In certain implementations, a maglev track system can be added onto existing infrastructure (e.g., elevated rail, air space, etc.) for vehicles to travel on. The maglev track system can comprise multiple on/off ramps, and such on/off ramps can be added at a lower cost than a single train station platform, even excluding the additional cost of the parking lot. In addition, a vehicle owner does not have to rely on a train schedule or train station parking availability. In certain implementations, the maglev track system does not require parking lots since the maglev train commuter is using their own vehicle on the rail. Most infrastructure for trains (e.g., low speed rail systems; high speed rail systems; light rail systems) have the electrical infrastructure in place to power a maglev track system and vehicles in accordance with certain implementations described herein.
For example, the maglev track system of certain implementations can utilize otherwise wasted space of the U.S. rail network (e.g., unoccupied by active commuter or freight trains), which are an expensive asset. Optimizing this rail space can reduce future highway traffic as well as train station crowding.

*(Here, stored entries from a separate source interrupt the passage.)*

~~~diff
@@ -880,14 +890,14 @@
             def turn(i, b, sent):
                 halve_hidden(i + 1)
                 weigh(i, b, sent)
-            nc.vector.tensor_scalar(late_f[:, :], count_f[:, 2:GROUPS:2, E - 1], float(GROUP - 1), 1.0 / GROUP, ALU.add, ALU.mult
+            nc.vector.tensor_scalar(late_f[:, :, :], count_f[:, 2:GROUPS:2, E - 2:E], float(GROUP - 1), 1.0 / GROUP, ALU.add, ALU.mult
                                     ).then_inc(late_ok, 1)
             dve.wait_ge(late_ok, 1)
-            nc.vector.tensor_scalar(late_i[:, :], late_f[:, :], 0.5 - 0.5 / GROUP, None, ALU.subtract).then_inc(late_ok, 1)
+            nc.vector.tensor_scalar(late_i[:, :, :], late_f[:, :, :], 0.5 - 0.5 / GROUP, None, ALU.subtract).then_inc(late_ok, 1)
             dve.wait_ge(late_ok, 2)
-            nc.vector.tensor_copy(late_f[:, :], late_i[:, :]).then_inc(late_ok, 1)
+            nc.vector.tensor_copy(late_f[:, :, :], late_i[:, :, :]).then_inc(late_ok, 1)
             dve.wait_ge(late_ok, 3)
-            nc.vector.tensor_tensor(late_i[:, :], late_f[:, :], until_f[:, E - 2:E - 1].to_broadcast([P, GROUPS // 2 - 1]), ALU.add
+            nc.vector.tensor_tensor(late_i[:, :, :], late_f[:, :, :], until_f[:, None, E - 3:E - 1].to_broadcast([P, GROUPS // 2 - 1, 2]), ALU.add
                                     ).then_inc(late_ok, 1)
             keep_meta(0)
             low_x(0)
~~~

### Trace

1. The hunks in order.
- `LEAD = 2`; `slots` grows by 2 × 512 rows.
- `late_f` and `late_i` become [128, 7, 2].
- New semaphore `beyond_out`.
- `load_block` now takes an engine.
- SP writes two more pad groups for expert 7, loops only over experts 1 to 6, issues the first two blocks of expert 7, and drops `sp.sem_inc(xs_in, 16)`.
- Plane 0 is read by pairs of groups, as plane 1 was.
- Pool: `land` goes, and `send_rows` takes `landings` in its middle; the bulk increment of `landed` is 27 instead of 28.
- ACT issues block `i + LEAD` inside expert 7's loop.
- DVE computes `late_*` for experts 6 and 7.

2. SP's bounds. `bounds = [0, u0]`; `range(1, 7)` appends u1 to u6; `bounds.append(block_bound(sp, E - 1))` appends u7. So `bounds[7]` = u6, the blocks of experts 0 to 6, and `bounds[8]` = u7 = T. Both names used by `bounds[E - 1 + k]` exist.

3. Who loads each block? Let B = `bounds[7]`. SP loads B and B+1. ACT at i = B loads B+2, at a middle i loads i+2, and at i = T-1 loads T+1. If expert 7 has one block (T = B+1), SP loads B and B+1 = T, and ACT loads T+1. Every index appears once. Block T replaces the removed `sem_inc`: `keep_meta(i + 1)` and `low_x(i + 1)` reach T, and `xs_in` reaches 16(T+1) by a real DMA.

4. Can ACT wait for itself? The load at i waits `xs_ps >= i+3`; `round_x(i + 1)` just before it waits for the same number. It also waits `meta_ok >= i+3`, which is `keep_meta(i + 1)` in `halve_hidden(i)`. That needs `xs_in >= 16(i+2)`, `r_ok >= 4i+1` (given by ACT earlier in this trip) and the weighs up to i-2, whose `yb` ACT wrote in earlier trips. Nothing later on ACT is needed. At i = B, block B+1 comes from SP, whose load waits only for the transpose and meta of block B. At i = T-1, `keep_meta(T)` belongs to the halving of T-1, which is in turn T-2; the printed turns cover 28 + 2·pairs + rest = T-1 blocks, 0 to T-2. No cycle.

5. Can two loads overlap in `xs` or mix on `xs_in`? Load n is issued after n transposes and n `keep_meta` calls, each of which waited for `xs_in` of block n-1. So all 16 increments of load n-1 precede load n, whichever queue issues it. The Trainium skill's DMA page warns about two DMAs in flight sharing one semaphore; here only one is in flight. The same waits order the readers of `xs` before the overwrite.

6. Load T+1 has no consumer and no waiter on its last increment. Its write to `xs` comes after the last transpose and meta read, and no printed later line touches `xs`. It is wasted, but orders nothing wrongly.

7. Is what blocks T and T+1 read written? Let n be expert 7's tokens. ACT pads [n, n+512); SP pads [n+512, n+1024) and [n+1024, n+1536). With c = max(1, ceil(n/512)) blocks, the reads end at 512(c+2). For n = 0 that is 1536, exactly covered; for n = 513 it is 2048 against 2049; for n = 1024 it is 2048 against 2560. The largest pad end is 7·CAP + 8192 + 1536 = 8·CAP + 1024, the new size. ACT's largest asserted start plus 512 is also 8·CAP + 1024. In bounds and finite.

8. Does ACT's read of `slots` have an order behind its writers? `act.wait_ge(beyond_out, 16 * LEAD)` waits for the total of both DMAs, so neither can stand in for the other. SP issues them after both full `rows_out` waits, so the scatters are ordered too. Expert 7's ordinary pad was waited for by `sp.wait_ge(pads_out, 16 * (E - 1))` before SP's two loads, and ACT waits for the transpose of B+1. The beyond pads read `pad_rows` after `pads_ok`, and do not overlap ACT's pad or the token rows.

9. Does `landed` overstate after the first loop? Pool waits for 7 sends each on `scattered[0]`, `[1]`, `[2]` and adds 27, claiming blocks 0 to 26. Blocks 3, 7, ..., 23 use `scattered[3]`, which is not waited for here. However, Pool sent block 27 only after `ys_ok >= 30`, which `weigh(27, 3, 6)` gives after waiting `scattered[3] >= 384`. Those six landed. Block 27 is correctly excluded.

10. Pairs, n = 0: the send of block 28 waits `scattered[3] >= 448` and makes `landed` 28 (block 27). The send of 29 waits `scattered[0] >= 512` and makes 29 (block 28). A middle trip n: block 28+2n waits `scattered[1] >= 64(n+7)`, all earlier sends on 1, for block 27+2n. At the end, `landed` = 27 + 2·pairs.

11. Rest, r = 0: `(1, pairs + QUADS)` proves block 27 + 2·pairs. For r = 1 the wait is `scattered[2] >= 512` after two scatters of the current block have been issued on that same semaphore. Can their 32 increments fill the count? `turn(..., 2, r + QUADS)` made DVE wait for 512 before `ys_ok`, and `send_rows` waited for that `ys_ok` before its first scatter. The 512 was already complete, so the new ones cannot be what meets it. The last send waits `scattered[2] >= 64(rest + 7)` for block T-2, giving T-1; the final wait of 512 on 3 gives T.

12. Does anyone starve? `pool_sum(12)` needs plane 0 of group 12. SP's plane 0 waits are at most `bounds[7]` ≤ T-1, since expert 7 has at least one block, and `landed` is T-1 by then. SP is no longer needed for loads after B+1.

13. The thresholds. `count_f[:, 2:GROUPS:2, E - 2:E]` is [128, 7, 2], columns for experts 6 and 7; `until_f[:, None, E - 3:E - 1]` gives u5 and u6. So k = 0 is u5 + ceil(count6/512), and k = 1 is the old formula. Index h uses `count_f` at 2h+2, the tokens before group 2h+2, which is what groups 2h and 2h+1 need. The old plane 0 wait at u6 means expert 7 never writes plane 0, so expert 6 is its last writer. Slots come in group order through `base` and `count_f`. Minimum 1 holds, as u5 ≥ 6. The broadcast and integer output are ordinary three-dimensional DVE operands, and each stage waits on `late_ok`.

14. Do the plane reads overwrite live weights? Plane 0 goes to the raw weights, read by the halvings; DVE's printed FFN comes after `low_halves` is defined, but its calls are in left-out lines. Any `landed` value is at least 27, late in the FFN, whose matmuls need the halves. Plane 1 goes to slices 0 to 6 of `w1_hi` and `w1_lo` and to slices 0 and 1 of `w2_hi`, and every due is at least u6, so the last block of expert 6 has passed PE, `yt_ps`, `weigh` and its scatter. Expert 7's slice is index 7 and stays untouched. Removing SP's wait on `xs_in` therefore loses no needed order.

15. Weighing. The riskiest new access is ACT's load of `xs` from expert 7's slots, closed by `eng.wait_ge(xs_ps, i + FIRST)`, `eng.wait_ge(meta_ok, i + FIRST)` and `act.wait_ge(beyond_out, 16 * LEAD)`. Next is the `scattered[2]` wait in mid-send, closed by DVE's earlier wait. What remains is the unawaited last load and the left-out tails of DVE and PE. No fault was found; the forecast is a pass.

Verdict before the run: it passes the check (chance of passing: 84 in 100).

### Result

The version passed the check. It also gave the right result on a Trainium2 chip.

Where there are conflicts for track usage, a piggybacking subsystem can be constructed for the maglev track system such that the track can be mounted under a rail viaduct, on the side of, or above rail traffic. In certain implementations, the maglev track system provides new economic growth opportunities for railway owners while reducing capital investment and maintenance expense for passenger vehicles, engines, station cleaning, in-person ticketing, etc.
For another example, the maglev track system of certain implementations can utilize empty air space above highways and/or empty and unoccupied space in the median strip. This empty air space could be easily occupied by a high density of vehicles and can reduce highway on-road traffic. By optimizing state and federal land, certain implementations can avoid land right battles for future expansion—another vital reason for such infrastructure development.
For another example, the maglev track system of certain implementations can utilize a maglev rail and low pressure (e.g., vacuum) tube network (“vactrain”), in which travel may still be dependent on a train schedule. In certain implementations, the vehicles can be used and/or adaptable for use with a vactrain transportation system by which the vehicles travel in a low pressure region where minimal air resistances and reduced turbulence increase possible travel speed. A vehicle of certain implementations can include one or more safety features configured to run on a maglev track system, in a vactrain network, and/or on its own wheels. For example, a vehicle of certain implementations can be inserted between scheduled vactrain trains. A maglev track system could also be mounted to the vactrain's exterior superstructure or as a piggybacking subsystem, with the maglev track system external to the low pressure region. In certain such implementations, the vehicle is configured to enter and exit at more local, smaller, less costly on-off stations to take a passenger the rest of the commute. Certain such implementations can also utilize land right-of-ways. Rail and vactrain vehicles can be dedicated for use on a controlled track. The vehicle capture arm system and/or undercarriage maglev system of certain implementations can allow versatility.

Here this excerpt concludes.